- [Assignment]:
What is needed here is every line of the records that includes "integer".

[[ Input, beginning ]]

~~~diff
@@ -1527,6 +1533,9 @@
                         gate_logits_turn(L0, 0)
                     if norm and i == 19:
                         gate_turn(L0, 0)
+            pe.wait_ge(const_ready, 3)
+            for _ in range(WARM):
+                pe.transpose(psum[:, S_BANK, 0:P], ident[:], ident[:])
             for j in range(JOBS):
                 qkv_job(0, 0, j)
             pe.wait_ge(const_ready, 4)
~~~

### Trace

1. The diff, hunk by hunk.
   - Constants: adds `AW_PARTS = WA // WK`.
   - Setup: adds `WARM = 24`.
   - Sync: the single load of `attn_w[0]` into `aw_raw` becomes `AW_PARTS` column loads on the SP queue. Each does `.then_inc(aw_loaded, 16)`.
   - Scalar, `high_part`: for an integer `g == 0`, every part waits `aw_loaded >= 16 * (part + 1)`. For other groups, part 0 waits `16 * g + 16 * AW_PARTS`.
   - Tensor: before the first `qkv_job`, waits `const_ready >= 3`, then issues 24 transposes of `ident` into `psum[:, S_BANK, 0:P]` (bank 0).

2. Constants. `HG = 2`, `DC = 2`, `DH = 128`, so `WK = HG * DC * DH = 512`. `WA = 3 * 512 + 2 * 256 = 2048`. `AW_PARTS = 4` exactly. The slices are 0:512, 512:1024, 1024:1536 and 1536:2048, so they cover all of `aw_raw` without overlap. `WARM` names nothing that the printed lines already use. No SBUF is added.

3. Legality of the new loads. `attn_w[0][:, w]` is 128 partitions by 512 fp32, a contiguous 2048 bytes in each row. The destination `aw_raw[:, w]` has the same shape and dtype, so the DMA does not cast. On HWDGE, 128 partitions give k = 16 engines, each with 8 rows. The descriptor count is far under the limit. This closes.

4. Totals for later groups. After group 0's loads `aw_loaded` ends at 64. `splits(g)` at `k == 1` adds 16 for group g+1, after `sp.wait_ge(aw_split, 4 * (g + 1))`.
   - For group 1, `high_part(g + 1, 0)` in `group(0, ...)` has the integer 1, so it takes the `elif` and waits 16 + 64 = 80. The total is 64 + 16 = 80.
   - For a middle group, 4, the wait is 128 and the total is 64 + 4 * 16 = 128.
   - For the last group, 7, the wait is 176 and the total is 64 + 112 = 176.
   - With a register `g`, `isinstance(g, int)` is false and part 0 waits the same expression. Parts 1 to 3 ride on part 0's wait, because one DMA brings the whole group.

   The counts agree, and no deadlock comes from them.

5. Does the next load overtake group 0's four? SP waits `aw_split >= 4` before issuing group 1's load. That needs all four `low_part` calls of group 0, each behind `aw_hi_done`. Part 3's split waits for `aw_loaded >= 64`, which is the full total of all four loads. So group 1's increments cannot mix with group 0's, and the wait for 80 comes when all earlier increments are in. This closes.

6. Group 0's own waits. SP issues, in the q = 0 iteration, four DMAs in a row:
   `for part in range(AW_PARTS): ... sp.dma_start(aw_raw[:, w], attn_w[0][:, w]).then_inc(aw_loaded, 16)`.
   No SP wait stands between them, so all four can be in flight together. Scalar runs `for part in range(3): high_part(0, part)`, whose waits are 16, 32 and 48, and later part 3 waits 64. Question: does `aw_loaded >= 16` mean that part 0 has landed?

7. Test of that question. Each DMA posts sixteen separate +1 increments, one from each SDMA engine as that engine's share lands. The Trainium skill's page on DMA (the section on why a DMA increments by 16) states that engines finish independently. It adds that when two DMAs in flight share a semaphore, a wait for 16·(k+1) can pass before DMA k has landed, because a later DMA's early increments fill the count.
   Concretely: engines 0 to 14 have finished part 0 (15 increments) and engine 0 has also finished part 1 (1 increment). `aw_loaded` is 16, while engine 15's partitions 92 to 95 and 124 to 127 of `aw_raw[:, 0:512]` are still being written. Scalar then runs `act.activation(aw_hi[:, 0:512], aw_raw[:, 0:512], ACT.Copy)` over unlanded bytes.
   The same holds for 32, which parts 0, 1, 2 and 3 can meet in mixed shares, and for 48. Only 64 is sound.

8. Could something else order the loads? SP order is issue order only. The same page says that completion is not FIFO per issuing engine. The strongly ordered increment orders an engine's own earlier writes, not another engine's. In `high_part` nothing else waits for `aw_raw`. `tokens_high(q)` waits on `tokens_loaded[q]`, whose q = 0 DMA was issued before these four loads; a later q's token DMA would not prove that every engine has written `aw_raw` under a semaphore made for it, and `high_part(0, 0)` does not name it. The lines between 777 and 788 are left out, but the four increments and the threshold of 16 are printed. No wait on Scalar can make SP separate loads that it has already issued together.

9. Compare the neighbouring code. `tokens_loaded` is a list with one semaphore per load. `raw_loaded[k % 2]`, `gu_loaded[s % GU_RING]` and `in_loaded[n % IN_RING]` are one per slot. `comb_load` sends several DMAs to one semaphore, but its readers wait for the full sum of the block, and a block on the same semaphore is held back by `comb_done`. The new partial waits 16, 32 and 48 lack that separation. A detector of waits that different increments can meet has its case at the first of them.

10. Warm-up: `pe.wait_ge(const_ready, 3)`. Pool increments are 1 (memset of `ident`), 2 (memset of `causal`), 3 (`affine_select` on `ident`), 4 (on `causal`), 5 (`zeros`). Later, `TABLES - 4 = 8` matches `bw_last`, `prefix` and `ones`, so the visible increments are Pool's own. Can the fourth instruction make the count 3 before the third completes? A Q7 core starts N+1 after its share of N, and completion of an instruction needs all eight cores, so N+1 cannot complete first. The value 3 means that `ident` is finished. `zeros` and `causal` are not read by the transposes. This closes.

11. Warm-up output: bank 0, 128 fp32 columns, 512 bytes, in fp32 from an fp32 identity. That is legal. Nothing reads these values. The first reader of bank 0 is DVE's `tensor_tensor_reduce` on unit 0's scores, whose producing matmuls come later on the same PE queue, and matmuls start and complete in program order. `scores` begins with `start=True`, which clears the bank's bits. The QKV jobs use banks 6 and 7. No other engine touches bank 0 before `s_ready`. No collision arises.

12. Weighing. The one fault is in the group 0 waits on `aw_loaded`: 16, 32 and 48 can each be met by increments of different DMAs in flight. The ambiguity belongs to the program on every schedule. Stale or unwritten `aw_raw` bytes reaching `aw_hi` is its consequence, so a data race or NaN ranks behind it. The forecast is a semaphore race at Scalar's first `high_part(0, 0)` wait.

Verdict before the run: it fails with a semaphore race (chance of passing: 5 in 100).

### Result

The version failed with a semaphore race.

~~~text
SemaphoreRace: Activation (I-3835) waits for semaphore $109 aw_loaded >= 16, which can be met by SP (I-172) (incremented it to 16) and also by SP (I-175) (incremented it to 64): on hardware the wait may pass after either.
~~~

[[ Input, end ]]

- [Solution for this task]:
   - Scalar, `high_part`: for an integer `g == 0`, every part waits `aw_loaded >= 16 * (part + 1)`. For other groups, part 0 waits `16 * g + 16 * AW_PARTS`.
   - For group 1, `high_part(g + 1, 0)` in `group(0, ...)` has the integer 1, so it takes the `elif` and waits 16 + 64 = 80. The total is 64 + 16 = 80.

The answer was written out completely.